DISABLED people in Inverclyde have had to fight to claw back more than £1m taken from them by the government in the last year.

The figures are exposed in a new council report that sets out the impact welfare reforms are having in Inverclyde - one of the hardest hit areas in the UK under controversial changes to the regime.

In the latest wave of reforms a third of all those forced to change to personal independence payments (PIP) have been stripped of disability benefits altogether.

But according to the new report even those who were 'successful' in their PIP claims in the first instance face huge financial losses.

Now hard-pressed council welfare rights officers are facing a tidal wave of tribunals to reverse the hardship.

Inverclyde's health and social care chief is warning that helping the 4,000 local claimants moving to PIP is the single biggest challenge they will face this year.

In a report chief officer Brian Moore said: "The range of welfare reforms introduced over the last few years is significant. 

"The increase in conditionality and sanction regimes; introduction of benefit cap and universal credit will all impact on the local community. 

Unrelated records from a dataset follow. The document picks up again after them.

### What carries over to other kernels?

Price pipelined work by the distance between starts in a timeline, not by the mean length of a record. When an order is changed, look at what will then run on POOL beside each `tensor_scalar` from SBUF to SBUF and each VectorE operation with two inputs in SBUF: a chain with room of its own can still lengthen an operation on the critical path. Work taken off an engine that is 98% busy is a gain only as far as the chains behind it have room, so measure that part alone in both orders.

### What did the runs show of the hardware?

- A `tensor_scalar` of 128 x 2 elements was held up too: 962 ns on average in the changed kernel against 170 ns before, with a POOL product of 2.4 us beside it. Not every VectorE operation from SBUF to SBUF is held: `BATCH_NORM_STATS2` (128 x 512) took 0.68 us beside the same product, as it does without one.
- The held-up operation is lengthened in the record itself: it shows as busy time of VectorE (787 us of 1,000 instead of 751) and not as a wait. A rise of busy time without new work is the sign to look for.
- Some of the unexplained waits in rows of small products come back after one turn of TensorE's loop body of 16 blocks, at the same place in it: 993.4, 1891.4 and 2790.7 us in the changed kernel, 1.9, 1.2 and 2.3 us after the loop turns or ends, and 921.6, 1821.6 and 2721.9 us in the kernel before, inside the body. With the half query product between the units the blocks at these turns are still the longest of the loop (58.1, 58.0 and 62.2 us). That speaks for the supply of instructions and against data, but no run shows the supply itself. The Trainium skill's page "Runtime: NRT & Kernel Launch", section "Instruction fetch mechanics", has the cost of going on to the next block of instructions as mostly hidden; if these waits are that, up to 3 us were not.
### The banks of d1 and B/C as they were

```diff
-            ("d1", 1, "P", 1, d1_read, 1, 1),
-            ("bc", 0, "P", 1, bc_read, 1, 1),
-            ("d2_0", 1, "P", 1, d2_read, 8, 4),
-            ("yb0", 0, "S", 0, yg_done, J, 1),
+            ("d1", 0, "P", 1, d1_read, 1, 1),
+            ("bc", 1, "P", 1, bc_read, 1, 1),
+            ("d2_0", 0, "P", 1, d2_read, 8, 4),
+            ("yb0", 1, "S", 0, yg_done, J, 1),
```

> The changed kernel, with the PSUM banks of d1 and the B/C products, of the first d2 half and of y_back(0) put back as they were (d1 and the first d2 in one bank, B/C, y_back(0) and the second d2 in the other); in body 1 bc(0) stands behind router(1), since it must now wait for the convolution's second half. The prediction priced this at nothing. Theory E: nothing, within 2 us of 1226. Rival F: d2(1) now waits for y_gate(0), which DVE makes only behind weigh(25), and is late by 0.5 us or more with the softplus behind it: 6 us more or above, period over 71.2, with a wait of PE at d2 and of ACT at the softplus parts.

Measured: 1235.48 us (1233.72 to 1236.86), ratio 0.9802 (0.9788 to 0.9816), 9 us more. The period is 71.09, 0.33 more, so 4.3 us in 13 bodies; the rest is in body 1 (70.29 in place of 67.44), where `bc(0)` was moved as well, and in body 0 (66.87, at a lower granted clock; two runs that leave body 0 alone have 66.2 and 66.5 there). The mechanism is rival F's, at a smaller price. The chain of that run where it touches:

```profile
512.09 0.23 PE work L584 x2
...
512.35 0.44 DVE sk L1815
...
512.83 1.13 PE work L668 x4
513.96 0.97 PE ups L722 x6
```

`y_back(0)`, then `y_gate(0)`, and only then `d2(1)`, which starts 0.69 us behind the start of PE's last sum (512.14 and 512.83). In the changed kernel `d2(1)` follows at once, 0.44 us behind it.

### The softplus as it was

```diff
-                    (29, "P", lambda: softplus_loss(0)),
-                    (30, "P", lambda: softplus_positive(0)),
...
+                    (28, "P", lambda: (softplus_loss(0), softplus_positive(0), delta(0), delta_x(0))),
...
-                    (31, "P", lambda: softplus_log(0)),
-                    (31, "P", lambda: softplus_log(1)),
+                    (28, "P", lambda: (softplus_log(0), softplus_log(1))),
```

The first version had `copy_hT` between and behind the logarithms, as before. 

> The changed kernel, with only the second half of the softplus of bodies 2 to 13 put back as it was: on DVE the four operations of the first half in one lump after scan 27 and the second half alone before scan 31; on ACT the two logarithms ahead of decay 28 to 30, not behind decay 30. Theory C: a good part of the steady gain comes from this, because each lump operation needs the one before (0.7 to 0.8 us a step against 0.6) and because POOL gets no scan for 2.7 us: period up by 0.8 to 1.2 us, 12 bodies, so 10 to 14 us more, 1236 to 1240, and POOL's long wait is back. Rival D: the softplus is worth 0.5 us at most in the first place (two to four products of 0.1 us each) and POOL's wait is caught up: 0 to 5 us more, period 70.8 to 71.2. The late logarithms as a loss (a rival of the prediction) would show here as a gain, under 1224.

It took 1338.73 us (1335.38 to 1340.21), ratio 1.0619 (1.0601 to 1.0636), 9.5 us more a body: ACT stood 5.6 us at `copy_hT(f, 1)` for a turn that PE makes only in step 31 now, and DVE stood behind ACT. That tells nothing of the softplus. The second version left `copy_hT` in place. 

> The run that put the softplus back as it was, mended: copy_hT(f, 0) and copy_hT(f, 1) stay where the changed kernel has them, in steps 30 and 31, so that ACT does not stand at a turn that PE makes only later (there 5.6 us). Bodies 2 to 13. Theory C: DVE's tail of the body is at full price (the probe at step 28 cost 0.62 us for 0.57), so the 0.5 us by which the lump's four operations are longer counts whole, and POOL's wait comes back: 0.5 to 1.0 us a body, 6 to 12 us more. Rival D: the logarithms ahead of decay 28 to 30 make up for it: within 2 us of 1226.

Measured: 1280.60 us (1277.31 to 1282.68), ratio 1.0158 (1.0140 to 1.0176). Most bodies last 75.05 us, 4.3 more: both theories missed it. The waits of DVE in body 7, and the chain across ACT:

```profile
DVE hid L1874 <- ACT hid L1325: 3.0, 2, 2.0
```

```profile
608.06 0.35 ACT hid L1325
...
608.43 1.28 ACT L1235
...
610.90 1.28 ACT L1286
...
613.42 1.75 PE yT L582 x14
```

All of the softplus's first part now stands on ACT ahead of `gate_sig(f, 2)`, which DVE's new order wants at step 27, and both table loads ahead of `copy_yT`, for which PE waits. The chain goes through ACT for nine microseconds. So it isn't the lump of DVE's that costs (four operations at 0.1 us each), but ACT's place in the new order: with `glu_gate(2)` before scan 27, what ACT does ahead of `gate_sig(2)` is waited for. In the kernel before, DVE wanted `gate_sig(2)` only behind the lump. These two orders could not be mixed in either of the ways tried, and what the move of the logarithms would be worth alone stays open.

"However the introduction of, and migration to, personal independence payments is likely to be the biggest challenge.

"One of the stated aims of government when PIP was introduced was to reduce the numbers receiving disability benefits."

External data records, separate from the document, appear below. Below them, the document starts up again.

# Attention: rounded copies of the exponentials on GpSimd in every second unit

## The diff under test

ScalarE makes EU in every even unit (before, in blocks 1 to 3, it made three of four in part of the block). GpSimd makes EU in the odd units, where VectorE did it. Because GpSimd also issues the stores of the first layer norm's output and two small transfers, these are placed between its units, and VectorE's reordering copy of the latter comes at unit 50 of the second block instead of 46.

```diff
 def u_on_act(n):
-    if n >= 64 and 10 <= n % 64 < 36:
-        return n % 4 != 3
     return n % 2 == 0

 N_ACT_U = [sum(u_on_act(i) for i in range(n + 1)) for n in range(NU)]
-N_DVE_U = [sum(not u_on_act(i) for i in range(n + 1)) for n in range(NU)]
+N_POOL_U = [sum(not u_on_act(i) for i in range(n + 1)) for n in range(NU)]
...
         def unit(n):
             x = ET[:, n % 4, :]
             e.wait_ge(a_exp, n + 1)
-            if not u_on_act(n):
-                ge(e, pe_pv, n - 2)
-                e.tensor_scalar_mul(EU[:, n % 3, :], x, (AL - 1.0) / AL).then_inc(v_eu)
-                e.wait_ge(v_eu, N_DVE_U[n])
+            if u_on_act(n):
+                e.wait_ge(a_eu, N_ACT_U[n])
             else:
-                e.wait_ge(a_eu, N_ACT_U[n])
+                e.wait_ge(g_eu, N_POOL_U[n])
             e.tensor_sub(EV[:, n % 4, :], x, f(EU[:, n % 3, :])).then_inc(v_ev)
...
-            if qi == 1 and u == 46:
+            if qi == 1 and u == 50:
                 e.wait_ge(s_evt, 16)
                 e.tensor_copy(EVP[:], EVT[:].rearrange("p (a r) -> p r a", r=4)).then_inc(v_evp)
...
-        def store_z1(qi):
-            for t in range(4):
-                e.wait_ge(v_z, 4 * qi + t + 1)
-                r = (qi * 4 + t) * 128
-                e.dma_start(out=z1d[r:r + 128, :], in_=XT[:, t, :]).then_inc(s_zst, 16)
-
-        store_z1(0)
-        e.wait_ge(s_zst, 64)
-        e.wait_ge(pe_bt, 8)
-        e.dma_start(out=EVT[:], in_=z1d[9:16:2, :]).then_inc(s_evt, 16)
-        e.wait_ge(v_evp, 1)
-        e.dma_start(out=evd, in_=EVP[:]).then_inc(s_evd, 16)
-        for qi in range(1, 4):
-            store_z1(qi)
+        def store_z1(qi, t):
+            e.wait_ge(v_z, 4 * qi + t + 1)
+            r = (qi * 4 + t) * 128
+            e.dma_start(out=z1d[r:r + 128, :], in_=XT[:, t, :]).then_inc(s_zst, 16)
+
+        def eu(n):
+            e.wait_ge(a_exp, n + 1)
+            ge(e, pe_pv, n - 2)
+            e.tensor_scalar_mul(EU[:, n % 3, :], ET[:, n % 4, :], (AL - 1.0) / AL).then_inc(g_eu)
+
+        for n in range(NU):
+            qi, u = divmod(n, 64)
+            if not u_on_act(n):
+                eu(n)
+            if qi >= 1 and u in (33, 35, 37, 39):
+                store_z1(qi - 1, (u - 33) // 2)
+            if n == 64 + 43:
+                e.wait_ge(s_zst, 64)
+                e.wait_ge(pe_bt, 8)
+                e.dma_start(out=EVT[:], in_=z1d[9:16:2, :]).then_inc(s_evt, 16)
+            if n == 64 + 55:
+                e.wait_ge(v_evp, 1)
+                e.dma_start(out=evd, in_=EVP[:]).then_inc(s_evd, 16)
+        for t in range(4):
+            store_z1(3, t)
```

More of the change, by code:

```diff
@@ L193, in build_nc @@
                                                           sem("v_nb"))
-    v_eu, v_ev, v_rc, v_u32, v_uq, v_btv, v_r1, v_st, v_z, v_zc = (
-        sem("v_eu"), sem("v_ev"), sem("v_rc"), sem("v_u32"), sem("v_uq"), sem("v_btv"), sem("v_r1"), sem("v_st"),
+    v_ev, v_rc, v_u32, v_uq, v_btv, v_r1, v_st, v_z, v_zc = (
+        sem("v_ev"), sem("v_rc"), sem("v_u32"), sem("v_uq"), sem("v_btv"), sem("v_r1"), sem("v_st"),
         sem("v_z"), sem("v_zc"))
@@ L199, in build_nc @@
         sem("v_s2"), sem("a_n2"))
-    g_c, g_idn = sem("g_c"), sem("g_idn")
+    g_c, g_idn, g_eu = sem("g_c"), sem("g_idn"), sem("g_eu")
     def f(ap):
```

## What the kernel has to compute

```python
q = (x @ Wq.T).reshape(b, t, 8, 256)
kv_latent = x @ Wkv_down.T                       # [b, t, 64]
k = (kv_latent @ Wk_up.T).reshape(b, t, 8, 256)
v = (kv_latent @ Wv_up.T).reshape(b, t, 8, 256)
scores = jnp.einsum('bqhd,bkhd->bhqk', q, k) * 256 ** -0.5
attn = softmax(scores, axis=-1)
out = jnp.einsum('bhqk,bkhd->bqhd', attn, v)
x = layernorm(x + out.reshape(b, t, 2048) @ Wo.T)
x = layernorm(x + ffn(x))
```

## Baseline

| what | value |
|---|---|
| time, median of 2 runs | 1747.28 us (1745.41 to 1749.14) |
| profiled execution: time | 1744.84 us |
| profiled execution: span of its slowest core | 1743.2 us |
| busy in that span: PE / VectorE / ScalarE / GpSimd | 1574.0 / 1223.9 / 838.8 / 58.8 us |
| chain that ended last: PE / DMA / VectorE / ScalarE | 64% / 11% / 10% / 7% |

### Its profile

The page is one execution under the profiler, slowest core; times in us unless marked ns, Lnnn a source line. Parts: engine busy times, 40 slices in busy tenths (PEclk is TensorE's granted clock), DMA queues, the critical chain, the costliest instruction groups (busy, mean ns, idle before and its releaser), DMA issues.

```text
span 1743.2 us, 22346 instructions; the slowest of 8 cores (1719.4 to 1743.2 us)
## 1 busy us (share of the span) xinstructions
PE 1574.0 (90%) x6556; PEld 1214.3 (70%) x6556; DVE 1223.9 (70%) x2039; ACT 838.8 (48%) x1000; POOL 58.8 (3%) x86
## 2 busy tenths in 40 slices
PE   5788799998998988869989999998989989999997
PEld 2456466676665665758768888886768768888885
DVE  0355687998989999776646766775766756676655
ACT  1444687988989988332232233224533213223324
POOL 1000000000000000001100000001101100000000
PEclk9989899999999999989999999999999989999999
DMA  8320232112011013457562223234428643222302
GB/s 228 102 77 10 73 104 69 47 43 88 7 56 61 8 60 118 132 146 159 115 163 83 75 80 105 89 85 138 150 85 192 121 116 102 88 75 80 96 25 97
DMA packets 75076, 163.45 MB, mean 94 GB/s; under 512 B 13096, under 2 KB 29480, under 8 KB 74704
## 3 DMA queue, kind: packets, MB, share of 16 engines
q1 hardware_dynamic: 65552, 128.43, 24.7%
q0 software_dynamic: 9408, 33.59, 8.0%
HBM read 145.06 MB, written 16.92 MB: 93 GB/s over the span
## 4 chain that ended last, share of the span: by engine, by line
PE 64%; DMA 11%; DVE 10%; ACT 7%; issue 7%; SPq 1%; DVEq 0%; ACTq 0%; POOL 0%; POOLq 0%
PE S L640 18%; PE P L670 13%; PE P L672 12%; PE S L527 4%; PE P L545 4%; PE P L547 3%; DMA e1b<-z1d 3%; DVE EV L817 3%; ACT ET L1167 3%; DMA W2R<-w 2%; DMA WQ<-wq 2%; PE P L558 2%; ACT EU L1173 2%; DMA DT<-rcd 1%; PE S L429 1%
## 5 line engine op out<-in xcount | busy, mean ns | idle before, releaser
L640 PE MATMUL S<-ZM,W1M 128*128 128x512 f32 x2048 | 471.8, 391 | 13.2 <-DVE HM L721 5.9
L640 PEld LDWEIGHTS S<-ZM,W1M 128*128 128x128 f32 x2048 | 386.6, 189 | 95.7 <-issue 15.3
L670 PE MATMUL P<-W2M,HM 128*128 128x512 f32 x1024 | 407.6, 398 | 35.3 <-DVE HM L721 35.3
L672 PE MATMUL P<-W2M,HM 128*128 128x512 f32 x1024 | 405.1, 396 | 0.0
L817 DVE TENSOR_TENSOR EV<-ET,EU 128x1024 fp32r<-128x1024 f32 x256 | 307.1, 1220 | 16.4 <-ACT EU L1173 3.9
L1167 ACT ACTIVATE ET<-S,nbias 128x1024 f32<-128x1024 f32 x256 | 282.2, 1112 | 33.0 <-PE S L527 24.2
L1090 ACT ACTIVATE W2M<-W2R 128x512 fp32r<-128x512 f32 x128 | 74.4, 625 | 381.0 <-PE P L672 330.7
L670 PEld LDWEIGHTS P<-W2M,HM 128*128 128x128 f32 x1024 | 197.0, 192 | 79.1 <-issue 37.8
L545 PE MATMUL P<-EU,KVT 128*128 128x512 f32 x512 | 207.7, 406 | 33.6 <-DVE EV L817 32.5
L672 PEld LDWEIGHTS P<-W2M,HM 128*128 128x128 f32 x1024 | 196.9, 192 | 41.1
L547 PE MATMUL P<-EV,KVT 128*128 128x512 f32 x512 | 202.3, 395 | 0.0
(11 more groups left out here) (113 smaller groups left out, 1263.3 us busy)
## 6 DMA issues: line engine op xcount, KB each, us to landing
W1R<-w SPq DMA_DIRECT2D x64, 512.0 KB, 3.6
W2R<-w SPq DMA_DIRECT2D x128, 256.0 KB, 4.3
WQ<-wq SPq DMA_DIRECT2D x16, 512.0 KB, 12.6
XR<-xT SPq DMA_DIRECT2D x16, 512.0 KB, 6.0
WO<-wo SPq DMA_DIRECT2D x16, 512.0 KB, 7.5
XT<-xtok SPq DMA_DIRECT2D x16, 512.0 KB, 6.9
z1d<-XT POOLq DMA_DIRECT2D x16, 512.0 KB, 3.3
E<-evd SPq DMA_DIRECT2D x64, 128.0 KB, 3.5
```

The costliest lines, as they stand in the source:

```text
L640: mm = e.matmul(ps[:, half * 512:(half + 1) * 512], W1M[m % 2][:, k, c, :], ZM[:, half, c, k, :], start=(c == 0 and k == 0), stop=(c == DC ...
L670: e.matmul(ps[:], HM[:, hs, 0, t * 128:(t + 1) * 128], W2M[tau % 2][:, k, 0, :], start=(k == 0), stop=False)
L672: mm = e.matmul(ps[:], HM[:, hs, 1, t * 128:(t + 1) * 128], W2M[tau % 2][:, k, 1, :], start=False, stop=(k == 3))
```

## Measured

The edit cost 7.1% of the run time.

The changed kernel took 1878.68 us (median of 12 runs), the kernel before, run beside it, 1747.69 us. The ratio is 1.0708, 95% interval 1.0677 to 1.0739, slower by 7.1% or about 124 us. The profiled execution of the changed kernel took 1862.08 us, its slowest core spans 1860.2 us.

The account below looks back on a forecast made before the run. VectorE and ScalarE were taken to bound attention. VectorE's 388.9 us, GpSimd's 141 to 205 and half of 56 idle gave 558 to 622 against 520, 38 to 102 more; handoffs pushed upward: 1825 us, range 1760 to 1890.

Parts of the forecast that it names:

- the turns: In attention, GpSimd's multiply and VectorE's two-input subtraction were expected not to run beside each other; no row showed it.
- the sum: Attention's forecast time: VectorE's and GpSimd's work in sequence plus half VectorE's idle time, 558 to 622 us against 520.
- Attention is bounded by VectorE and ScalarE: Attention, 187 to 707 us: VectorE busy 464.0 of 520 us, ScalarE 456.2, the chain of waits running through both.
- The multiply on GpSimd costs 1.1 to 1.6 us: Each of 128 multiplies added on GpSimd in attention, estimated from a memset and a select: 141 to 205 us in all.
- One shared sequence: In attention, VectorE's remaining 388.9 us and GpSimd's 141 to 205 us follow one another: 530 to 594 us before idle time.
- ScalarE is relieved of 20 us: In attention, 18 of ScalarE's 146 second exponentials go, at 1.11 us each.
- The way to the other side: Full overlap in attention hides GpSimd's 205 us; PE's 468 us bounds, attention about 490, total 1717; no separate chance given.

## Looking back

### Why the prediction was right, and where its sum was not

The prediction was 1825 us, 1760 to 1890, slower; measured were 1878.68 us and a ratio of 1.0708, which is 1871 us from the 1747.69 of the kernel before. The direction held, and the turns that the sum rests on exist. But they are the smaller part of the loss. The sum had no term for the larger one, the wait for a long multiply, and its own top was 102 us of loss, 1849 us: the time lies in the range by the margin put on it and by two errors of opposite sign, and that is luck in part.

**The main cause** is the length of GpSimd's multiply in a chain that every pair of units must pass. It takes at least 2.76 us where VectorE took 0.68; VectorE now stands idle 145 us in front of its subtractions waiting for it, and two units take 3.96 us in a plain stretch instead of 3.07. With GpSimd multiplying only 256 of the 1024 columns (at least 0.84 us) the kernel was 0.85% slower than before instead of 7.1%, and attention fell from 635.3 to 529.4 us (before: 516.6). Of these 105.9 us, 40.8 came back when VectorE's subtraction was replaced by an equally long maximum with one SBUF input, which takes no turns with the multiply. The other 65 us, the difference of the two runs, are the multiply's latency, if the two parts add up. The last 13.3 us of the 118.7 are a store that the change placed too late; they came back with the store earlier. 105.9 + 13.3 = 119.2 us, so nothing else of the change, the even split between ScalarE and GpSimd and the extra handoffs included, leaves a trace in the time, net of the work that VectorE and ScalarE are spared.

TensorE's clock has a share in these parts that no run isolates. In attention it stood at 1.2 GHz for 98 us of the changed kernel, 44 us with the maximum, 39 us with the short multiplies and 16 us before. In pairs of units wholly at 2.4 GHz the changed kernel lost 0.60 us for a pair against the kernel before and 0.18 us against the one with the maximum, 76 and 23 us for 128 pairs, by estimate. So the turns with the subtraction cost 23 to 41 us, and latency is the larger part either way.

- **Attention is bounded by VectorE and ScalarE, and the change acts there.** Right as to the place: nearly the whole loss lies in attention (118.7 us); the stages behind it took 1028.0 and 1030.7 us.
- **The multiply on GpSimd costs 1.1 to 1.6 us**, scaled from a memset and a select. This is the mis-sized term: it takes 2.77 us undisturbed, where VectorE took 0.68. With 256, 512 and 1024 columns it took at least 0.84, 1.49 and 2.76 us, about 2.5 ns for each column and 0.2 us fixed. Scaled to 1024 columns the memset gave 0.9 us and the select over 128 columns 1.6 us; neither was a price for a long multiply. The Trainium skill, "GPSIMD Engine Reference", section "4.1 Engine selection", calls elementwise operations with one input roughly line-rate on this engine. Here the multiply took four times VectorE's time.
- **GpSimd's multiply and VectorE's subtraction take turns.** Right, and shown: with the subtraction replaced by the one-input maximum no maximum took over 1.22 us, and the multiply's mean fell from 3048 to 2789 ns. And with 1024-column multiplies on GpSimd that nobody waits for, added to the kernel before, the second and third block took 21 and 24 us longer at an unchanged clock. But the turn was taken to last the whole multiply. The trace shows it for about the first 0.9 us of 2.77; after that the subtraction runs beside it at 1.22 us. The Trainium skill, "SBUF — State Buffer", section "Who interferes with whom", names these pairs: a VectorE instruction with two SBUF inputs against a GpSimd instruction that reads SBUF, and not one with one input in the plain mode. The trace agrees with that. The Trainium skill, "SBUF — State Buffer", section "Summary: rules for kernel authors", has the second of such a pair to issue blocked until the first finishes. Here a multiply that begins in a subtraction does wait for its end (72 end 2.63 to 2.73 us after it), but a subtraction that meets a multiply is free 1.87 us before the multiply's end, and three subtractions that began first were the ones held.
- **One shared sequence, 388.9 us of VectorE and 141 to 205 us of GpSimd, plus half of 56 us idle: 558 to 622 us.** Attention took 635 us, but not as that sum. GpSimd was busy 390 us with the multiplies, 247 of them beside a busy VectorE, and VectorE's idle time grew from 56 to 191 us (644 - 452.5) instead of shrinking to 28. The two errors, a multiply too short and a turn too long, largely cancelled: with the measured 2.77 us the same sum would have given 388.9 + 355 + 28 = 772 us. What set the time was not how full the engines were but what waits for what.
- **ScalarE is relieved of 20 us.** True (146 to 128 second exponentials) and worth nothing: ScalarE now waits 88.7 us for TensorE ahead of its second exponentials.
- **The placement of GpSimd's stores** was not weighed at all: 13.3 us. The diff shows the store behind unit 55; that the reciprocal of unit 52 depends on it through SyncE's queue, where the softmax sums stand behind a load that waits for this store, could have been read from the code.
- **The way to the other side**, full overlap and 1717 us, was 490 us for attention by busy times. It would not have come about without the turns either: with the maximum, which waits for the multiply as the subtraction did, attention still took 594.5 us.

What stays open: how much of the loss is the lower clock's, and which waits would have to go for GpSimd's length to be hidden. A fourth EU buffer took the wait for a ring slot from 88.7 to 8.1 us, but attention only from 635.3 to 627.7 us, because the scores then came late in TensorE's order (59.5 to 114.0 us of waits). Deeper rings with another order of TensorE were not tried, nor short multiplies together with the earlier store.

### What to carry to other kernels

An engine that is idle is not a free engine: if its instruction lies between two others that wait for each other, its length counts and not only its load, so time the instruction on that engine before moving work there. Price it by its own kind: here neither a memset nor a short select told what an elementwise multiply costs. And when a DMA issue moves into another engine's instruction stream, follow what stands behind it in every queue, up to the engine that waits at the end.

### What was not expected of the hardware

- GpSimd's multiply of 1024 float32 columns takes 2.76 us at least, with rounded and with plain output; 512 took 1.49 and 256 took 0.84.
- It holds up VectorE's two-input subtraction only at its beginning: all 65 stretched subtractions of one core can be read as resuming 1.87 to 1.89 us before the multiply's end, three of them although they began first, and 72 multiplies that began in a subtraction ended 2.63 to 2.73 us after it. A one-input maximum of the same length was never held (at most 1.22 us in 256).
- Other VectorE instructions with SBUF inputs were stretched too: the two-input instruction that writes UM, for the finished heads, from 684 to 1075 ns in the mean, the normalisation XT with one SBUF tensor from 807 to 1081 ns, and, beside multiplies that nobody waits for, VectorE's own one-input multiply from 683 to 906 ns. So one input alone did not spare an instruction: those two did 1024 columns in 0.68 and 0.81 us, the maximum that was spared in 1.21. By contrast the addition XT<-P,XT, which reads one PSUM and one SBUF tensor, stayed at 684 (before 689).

Mr Moore has cited research from a new study from Sheffield Hallam University which shows that people in Inverclyde relying on disability benefits are among the hardest hit by reforms.

Inverclyde is the third worst affected area in Scotland and in the top 20 in the UK. 

Last year the welfare rights team took on nearly 700 appeals for claimants in Inverclyde, clawing back £1.2m.

Since October 2015 people previously on disability living allowance (DLA) have been changing over to PIP and statistics for the first three months showed that 32 per cent of those reassessed lost all entitlement to disability benefit. 

Of the remaining 68 per cent who secured an award of PIP there is no guarantee the award was similar to the sum previously received by way of DLA.

Successful but reduced awards of PIP can still result in substantial financial loss and loss of motability vehicles.